You, too, will be a snake at whom men gaze.”
There, Cadmus, pale, his senses gone, dismayed,
stood—with his hair erect, on end—afraid.
But then Minerva came, that warrior’s aid;
she glided from the sky and ordered him
to plow the ground and then to plant within
the earth the viper’s teeth: these were to be
the seeds of men to come. And he obeyed;
and even as he pressed his plow—as she
had bid him do—he scattered the snake’s teeth
within the ground: from such seed, men would spring.
At that—a thing beyond belief—the ground
began to stir, and from the furrows sprang
spear-tips, then casques with waving plumes, and next,
shoulders and chests, and weapon-bearing arms:
a harvest crop of warriors with shields.
Just so, on holidays, the theater’s
backdrop is raised and human forms appear:
one sees the faces first, then—slowly—all
the rest, as rolling upward steadily,
full forms appear until, at the stage-edge,
their feet are planted.
Latin [84–114]
Frightened at the sight
of these new enemies, Agenor’s son
prepared his weaponry. But “Set those down!”
one of the race sprung from the ground cried out;
“This is a civil strife! Do not intrude!”

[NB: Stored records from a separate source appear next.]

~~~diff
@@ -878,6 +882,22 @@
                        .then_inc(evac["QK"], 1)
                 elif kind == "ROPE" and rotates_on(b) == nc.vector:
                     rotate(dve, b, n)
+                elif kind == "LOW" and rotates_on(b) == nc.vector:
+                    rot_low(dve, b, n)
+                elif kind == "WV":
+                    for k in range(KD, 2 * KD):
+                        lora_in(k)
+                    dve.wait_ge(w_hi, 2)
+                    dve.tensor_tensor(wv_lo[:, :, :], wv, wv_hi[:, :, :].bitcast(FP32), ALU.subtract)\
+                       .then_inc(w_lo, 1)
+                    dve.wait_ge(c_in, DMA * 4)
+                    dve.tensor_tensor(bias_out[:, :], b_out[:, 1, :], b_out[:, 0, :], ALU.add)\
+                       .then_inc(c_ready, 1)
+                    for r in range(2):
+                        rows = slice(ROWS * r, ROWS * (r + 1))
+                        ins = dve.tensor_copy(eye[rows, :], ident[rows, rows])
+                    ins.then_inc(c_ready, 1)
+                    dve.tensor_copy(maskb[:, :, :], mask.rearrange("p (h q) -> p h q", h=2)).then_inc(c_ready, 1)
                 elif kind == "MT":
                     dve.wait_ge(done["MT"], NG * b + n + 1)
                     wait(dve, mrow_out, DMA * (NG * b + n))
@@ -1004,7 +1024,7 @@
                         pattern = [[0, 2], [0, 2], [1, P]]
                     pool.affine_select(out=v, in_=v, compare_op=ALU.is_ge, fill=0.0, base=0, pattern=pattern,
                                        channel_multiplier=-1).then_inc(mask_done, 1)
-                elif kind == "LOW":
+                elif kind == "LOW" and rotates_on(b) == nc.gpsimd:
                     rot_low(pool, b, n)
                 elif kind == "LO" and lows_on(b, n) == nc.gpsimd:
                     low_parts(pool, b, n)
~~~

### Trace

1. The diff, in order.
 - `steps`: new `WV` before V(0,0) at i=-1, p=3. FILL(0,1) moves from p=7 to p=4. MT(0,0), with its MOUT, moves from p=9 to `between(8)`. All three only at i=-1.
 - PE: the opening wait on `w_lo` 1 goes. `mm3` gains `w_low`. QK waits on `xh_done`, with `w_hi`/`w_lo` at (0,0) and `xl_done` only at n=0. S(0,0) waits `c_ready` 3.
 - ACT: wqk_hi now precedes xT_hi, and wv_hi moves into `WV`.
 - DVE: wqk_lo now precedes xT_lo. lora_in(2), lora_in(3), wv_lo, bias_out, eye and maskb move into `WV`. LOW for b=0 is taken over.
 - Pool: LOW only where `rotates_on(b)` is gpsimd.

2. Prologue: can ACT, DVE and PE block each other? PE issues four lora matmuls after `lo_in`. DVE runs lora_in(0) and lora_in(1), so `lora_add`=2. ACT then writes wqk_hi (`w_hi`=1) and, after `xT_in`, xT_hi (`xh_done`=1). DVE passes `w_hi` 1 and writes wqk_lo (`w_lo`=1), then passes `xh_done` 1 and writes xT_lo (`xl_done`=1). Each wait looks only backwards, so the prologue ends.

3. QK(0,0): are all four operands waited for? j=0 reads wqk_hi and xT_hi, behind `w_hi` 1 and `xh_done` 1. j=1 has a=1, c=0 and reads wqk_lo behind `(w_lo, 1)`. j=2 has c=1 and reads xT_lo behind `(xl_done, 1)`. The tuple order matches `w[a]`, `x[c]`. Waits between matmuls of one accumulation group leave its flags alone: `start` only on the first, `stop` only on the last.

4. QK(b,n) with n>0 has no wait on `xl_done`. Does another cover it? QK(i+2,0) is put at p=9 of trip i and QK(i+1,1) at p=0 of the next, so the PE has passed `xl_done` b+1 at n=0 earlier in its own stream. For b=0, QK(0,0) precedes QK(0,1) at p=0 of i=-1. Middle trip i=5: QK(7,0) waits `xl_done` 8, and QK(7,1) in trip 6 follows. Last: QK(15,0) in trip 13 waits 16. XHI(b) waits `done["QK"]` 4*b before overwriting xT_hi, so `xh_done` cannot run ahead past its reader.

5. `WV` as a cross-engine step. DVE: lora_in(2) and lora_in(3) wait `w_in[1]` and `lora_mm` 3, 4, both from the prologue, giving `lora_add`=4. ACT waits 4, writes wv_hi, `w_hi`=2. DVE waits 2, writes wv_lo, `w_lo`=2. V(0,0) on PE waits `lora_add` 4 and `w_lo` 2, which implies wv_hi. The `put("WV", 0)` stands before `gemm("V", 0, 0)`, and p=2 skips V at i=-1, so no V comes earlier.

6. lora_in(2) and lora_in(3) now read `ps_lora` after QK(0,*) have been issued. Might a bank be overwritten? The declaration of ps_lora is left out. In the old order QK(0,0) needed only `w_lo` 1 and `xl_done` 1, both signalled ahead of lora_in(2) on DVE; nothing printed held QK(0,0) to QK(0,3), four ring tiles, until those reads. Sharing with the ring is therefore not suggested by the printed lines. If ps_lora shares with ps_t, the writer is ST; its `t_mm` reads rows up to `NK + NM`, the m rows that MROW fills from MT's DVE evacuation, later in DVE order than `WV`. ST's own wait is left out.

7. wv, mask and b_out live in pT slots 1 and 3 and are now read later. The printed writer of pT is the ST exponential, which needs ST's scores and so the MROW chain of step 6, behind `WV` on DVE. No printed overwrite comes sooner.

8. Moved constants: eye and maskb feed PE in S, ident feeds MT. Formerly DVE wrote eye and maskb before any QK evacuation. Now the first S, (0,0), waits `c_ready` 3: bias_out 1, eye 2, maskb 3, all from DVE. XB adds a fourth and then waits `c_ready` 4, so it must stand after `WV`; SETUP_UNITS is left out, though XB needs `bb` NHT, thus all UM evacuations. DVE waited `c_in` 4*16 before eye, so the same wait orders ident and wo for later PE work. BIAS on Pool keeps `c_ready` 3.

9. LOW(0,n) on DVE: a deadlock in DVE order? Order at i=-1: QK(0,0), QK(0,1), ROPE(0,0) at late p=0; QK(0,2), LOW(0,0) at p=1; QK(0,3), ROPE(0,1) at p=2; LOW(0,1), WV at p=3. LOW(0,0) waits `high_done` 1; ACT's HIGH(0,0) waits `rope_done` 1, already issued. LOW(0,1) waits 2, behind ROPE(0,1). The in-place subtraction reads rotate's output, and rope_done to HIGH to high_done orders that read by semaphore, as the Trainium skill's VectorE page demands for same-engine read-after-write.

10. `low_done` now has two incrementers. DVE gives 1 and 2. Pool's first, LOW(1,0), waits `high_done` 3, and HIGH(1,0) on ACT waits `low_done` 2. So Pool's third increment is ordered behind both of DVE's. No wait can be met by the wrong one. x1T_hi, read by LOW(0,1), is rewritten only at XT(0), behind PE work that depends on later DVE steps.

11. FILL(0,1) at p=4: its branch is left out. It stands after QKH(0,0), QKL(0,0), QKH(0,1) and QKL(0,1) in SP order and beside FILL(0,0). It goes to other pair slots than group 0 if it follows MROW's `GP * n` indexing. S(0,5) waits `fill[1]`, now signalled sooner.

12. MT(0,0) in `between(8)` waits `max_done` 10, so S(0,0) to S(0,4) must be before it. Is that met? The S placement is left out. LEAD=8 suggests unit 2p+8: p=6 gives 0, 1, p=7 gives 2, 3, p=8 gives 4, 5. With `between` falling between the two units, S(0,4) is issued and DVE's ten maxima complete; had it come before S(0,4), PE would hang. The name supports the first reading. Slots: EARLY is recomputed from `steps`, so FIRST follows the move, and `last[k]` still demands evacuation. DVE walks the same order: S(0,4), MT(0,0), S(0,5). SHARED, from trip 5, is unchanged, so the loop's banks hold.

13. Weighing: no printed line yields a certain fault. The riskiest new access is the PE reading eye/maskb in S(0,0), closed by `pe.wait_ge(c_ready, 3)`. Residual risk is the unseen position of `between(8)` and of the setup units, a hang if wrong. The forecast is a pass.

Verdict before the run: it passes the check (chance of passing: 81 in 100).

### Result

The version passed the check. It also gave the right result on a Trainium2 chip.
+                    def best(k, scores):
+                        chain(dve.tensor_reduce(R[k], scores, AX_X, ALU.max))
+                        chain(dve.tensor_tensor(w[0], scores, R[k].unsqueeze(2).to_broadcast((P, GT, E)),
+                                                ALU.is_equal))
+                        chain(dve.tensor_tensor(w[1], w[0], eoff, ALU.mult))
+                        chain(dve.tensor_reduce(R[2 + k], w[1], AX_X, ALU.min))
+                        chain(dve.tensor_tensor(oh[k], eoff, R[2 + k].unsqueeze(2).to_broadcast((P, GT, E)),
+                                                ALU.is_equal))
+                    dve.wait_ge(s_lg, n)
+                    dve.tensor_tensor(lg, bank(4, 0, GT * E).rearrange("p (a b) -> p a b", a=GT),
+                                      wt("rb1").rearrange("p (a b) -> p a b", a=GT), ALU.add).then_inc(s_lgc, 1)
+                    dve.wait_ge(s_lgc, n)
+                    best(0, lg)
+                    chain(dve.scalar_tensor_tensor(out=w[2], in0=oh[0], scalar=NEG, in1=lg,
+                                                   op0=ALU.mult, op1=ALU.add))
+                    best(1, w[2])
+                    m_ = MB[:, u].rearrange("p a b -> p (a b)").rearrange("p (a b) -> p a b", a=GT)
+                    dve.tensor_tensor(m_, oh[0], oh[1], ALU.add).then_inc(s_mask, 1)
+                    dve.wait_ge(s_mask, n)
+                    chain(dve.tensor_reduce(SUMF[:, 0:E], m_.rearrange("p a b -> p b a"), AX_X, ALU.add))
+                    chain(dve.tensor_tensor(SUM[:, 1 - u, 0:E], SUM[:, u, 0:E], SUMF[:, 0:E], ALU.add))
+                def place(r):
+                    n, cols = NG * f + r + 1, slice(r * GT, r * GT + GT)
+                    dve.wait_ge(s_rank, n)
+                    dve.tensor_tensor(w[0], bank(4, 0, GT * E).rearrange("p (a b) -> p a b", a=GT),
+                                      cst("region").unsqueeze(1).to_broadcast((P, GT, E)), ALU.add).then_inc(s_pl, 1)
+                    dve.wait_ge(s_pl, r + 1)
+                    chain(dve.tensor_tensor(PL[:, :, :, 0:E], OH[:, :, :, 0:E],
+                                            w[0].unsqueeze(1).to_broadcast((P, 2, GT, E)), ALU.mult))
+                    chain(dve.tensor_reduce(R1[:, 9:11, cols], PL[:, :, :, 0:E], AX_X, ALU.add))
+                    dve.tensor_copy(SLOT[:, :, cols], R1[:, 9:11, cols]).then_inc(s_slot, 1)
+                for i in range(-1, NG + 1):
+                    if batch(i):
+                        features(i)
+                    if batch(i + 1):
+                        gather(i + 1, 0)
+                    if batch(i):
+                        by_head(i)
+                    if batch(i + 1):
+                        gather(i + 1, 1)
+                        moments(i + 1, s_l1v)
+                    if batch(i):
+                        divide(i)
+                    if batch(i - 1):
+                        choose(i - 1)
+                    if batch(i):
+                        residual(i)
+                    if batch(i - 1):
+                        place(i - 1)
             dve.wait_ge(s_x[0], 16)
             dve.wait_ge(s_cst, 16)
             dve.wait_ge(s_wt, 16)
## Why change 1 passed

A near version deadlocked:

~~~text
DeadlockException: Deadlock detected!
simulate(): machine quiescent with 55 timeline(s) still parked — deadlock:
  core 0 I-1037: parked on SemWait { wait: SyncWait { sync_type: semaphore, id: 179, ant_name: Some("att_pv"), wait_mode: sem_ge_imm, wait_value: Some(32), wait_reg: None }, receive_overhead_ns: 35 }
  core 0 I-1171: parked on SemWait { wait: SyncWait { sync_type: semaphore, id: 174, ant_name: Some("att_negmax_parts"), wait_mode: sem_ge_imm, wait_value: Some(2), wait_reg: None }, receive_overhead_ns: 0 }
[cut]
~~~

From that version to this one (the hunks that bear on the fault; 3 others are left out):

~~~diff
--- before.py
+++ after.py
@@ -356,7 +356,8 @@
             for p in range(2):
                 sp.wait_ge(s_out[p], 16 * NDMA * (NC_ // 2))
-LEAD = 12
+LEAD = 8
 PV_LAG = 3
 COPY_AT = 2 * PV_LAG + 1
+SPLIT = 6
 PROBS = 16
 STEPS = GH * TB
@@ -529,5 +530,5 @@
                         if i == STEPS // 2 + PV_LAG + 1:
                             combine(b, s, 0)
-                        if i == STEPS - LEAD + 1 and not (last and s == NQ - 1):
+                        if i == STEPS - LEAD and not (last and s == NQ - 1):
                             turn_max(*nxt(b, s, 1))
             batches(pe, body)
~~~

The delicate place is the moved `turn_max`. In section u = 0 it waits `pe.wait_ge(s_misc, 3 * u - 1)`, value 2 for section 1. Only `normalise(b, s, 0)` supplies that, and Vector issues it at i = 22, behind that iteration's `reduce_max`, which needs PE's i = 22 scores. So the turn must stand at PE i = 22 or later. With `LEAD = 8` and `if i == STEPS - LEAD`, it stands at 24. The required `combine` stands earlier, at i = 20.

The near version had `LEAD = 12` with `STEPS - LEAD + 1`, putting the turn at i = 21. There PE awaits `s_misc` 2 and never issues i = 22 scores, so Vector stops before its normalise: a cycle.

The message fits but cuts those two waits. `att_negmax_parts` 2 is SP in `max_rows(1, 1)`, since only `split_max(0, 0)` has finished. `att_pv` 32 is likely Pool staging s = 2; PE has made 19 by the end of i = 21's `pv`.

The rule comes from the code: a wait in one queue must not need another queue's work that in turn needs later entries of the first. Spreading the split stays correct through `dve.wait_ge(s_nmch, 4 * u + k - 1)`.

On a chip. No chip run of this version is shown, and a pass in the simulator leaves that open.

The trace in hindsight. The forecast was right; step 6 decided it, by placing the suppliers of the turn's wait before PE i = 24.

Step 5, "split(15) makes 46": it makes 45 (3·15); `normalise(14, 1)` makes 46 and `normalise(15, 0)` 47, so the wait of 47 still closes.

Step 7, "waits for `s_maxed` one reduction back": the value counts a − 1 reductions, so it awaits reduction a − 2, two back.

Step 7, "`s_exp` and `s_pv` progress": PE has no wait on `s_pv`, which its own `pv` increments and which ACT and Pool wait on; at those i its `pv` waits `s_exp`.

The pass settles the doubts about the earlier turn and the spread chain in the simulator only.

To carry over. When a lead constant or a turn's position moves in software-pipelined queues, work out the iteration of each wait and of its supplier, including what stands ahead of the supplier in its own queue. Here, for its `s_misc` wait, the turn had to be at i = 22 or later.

That said, with his hard sword, in hand-to-hand
combat he struck a brother born of earth,
then fell himself beneath a javelin
flung from afar. He who had touched that shaft
was also quick to fall; he soon gave up
the breath he had received so recently.
And battle frenzy soon had seized them all;
each at the other’s hand, those brothers fell:
their wounds were mutual. Now those young men,
destined to such brief lives, beat with their chests
against their mother earth, warmed with their blood.
Five youths alone were left alive: Echion
was one of these. Warned by Athena, he
cast down his weapons to the ground: he sought—
and made—a pact of peace with his four brothers.
All five were at his side when—to fulfill
the orders of Apollo’s oracle—
the stranger come from Sidon, on the soil
the god had promised to him, founded Thebes.